Kasab pronounced guilty

MUMBAI:
Mohammed Ajmal Amir Kasab, the lone surviving gunman from the 2008 Mumbai attacks, was found guilty of murder and waging war against India on Monday.

He was found guilty on all 86 charges against him. Prosecutors said he and an accomplice killed 58 people and wounded 104 others at one of Mumbai's busiest train stations.

"You have been found guilty of waging war against India and killing people at CST, killing government officials and abetting the other nine terrorists," judge M L Tahaliyani said in Hindi as he delivered his verdict.
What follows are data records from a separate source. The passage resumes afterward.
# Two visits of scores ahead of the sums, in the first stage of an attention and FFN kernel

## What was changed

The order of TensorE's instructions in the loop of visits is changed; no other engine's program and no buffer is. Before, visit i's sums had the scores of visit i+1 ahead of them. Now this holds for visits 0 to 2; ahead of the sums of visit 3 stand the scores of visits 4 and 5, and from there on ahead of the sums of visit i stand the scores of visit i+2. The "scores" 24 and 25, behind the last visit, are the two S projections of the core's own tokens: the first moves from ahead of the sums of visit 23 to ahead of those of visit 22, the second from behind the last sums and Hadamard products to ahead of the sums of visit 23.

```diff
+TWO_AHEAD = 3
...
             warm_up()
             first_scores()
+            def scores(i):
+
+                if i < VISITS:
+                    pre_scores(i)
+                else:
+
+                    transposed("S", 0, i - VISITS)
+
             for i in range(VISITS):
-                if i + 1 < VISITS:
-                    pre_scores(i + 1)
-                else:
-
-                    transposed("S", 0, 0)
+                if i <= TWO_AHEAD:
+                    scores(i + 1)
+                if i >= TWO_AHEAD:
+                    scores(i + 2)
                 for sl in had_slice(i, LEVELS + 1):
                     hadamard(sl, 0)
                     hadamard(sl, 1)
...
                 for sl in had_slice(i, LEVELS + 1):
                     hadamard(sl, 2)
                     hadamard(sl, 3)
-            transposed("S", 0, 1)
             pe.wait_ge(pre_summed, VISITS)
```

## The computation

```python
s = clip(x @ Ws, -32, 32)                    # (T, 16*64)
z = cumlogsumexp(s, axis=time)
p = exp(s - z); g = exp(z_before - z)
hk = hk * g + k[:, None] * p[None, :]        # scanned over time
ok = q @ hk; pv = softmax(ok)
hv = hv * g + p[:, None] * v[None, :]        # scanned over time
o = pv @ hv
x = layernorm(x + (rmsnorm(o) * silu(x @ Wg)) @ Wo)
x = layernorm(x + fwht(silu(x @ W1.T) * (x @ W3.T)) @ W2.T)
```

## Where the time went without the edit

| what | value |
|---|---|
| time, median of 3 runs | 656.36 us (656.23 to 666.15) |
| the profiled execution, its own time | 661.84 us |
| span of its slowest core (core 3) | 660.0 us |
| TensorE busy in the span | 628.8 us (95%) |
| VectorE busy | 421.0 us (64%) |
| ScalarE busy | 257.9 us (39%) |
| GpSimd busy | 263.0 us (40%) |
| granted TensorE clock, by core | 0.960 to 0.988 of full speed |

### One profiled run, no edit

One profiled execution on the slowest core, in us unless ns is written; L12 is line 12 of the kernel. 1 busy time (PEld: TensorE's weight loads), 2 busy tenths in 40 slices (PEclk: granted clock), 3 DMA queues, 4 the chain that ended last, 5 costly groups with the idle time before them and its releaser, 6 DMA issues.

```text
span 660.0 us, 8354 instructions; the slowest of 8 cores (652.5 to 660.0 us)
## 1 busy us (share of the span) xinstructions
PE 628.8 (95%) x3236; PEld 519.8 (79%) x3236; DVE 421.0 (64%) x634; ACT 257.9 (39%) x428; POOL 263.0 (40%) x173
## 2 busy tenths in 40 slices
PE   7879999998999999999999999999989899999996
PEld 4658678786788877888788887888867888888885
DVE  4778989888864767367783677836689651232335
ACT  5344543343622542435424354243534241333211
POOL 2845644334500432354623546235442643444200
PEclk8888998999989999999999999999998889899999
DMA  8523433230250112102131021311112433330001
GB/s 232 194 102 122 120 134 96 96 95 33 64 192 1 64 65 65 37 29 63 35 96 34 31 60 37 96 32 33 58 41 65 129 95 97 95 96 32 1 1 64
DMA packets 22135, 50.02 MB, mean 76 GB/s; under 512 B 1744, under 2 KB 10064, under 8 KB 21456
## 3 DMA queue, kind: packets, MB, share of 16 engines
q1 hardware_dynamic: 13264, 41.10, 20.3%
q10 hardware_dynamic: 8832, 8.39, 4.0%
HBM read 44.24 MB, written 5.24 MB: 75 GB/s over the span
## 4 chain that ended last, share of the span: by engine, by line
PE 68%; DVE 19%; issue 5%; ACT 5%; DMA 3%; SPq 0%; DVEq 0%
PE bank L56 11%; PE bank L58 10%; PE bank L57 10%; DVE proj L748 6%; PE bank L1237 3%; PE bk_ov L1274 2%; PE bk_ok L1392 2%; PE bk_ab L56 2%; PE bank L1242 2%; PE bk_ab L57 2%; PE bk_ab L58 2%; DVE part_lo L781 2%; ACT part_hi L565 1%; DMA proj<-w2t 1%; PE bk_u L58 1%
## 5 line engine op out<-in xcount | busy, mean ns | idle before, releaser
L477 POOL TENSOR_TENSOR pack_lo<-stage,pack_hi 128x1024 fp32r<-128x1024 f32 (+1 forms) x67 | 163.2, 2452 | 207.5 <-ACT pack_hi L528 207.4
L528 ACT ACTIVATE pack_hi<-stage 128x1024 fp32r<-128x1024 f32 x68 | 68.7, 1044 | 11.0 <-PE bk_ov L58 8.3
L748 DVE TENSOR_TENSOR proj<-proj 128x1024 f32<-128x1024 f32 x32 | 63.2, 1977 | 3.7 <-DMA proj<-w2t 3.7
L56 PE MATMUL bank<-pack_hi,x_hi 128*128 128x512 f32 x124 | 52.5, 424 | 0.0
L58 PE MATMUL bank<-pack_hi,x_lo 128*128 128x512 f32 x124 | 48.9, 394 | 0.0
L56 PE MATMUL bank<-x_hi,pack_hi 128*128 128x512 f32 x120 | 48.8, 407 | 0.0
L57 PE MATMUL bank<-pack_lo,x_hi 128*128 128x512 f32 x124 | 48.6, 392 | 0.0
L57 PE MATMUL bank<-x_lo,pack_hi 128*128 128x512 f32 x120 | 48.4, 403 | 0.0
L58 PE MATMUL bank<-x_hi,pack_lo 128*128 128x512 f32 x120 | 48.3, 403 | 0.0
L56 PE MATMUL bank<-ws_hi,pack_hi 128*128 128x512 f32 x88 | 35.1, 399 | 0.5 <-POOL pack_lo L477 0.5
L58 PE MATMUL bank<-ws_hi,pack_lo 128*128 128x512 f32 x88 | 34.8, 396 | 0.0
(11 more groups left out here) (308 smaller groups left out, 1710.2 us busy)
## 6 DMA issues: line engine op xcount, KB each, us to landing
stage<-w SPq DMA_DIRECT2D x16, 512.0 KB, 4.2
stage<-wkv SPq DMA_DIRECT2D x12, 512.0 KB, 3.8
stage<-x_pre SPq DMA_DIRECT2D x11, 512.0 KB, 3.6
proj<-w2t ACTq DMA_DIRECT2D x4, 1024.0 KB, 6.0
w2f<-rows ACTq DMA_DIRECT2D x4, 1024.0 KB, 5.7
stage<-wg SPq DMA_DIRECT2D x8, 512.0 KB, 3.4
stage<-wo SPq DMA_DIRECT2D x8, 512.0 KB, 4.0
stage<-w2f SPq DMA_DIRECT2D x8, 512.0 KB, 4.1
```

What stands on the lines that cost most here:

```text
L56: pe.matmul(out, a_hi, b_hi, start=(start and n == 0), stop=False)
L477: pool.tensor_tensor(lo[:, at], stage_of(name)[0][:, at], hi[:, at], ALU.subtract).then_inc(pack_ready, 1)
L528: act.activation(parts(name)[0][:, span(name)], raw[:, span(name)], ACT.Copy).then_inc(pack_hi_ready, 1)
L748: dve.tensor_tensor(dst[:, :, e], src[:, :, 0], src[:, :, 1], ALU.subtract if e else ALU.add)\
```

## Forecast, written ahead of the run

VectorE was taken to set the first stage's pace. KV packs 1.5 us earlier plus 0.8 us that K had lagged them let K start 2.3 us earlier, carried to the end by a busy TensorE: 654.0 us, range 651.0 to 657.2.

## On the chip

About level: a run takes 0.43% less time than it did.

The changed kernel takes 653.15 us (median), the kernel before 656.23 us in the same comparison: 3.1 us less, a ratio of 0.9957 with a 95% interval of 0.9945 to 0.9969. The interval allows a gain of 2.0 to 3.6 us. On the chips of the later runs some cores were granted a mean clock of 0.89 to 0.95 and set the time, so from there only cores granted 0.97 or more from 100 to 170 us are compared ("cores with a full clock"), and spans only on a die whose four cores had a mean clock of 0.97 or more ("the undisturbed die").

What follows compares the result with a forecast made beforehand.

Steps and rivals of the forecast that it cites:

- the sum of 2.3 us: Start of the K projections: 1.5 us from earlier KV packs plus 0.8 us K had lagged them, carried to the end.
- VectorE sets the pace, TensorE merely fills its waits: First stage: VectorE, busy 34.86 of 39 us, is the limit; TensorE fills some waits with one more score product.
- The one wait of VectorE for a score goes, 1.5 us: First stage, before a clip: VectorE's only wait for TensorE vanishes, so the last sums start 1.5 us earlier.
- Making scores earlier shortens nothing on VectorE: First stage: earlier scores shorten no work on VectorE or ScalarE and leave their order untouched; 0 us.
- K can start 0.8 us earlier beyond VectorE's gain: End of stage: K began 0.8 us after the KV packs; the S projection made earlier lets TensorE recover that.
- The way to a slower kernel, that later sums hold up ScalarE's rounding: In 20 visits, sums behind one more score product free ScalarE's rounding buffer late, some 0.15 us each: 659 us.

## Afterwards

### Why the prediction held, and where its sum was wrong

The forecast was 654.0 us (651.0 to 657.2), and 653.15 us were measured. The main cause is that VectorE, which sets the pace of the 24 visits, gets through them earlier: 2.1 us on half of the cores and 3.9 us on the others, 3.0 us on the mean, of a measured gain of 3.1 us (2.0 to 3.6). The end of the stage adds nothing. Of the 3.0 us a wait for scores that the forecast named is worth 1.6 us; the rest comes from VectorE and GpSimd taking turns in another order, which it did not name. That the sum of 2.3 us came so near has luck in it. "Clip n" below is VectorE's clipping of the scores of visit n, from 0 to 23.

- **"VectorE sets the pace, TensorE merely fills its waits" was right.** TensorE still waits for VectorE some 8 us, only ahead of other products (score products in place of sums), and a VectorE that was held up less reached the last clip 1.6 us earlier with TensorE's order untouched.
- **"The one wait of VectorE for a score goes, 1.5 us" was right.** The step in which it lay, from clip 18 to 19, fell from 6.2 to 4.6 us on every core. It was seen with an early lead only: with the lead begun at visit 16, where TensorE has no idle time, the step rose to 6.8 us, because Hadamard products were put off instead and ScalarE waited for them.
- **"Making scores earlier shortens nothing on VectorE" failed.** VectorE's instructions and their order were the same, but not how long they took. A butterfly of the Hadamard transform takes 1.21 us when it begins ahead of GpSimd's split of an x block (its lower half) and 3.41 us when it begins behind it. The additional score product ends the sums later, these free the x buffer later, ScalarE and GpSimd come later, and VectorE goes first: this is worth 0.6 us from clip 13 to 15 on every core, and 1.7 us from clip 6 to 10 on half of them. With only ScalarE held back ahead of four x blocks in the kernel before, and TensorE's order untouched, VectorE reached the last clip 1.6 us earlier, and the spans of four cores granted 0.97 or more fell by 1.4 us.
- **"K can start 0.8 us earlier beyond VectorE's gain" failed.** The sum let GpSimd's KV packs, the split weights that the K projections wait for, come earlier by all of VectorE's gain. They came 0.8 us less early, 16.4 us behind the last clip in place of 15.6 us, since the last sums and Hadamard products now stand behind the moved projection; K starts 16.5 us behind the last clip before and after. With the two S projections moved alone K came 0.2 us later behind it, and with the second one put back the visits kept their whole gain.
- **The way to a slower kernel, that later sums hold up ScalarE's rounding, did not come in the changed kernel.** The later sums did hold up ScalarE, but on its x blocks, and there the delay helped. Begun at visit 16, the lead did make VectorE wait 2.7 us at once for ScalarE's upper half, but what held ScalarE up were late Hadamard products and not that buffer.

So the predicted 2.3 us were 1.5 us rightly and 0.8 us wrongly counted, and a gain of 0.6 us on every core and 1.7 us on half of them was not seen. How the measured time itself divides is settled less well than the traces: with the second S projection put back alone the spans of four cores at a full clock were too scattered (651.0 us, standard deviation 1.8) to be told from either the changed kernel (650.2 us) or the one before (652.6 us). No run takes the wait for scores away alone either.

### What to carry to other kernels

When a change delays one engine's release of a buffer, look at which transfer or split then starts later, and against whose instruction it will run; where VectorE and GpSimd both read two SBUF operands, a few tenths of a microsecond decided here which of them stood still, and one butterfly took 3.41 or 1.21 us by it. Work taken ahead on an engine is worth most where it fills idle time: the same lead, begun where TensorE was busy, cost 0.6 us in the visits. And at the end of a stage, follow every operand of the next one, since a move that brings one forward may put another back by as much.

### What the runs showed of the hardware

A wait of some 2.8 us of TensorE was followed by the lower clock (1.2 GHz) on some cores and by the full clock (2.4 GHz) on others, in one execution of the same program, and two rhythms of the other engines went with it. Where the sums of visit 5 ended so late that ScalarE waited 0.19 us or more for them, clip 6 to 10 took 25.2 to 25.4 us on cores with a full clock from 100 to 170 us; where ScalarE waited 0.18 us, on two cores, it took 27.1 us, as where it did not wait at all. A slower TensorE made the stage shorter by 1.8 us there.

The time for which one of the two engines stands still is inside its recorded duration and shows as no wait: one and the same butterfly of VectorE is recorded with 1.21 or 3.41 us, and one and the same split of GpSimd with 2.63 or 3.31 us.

The judge said that Kasab had been trained in Pakistan to fight a war against India and had been directly or jointly responsible for the deaths of 52 people in the train station, one of the bloodiest episodes of the onslaught.


He will be sentenced on Tuesday and faces the death sentence for the murder and waging war convictions, the most serious contained in the 11,000 pages of charges against him.
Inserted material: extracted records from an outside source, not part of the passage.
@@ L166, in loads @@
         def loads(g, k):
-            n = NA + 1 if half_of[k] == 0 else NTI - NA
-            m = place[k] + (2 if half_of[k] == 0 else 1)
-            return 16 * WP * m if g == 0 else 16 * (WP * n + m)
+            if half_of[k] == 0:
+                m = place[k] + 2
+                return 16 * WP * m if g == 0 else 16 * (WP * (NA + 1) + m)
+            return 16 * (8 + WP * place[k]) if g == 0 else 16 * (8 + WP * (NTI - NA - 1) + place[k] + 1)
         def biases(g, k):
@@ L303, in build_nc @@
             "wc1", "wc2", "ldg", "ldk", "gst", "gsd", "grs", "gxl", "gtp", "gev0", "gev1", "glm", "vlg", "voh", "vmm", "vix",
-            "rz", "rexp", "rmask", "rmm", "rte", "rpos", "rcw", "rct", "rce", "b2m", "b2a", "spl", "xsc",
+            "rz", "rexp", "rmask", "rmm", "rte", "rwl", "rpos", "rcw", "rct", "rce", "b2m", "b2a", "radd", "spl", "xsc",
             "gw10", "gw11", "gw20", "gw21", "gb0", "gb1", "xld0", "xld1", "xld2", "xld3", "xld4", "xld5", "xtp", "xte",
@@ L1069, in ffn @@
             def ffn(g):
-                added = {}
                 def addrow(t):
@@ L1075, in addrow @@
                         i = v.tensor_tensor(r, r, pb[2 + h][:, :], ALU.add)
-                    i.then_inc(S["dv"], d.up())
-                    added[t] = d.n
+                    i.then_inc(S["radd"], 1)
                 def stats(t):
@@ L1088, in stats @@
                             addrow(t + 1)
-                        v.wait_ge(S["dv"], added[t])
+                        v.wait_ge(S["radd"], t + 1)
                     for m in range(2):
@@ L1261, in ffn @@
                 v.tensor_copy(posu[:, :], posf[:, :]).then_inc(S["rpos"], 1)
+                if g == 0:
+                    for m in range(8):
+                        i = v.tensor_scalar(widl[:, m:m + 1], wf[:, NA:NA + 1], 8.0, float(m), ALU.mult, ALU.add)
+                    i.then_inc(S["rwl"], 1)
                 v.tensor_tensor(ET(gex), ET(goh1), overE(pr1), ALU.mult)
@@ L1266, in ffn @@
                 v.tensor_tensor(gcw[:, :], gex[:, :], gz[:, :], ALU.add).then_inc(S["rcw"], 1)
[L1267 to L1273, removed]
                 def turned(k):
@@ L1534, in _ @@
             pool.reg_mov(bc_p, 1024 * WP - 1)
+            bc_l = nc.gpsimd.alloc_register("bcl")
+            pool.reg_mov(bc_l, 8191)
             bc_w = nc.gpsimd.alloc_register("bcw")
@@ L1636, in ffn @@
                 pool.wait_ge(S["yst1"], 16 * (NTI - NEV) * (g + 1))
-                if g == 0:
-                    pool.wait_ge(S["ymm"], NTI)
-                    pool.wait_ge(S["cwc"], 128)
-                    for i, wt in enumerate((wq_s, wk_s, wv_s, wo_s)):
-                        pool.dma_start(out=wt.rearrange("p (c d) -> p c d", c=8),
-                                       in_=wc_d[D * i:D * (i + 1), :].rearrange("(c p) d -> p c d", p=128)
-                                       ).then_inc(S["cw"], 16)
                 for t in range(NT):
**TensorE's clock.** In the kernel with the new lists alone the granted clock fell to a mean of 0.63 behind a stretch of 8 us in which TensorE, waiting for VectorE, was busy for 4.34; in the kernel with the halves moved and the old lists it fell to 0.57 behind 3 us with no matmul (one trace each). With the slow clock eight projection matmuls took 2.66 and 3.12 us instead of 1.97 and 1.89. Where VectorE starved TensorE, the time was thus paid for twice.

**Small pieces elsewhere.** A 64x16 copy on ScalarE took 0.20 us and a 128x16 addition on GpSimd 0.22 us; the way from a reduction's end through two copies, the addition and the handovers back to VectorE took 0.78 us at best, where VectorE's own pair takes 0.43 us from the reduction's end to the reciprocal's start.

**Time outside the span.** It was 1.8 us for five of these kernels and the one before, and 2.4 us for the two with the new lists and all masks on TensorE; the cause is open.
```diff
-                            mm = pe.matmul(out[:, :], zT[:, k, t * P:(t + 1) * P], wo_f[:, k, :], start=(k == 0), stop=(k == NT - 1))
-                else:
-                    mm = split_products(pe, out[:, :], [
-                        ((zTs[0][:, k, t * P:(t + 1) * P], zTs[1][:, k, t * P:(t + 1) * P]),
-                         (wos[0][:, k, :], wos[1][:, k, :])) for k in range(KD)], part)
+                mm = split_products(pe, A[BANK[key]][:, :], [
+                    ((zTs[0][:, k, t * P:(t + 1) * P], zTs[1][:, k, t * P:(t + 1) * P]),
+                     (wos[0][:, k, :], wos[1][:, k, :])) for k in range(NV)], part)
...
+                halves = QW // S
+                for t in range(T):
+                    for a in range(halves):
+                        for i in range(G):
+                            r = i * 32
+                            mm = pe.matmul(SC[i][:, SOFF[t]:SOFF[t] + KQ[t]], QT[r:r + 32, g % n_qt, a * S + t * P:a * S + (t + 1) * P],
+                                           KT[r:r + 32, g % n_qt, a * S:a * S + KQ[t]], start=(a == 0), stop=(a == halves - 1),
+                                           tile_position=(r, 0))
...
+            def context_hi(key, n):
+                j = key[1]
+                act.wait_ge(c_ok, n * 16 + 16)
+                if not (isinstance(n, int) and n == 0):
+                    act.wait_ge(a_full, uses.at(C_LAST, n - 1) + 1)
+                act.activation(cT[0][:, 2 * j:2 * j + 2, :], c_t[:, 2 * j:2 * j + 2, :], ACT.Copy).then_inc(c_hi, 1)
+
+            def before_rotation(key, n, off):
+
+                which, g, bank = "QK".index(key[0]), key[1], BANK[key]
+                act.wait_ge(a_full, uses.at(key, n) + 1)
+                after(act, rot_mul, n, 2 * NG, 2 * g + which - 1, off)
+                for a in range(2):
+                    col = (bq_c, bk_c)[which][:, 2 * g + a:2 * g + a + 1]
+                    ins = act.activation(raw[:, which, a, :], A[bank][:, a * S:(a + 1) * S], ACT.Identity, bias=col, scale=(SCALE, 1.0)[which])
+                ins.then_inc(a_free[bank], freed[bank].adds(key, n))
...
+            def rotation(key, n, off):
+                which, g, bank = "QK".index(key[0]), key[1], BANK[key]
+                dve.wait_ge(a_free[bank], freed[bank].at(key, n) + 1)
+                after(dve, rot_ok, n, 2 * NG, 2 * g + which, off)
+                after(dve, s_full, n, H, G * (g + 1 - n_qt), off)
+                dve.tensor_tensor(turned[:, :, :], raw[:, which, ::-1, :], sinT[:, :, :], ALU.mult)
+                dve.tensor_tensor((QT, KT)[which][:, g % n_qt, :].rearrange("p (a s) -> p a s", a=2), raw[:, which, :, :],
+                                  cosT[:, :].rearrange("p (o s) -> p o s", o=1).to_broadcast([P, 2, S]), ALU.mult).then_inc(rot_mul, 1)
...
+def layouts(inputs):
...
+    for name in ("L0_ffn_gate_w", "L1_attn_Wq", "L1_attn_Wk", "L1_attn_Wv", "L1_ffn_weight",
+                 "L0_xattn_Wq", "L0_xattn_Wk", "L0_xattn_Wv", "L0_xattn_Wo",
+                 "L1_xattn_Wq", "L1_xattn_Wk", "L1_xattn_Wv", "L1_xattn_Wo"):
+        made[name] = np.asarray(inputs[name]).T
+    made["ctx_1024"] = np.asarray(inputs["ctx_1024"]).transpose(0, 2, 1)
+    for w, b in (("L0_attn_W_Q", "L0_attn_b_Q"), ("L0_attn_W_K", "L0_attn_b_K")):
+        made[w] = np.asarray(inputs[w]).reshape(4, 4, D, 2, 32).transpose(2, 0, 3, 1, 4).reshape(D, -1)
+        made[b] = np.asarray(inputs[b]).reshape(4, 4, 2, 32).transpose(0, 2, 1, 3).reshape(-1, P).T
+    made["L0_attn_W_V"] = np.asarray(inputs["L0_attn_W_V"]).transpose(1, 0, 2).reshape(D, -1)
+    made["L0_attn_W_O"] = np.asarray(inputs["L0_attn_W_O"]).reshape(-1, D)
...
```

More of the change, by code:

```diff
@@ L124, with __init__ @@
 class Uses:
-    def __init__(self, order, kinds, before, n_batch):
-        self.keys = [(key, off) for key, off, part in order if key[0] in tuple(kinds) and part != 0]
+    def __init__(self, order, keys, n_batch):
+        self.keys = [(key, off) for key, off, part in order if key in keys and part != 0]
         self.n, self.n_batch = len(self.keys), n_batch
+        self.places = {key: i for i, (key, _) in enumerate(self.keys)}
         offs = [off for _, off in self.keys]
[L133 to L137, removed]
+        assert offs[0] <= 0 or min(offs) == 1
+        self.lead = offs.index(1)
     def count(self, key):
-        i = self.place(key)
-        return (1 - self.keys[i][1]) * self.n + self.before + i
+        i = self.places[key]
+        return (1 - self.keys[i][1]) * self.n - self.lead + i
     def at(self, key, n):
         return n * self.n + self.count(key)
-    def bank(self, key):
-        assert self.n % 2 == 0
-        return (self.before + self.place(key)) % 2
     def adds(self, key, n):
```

Kasab was in court when the judgment was delivered. Also in court are the Indian co-accused Faheem Ansari and Sabauddin Ahmed, who have been held not guilty on all charges against them.

The two were alleged to have prepared the maps of terror targets and passed them on to the 26/11 attackers,  but the court found the evidence against them weak.

Sentencing has been set for Tuesday. If a death sentence is handed out against Kasab, the case will automatically go the Mumbai High Court.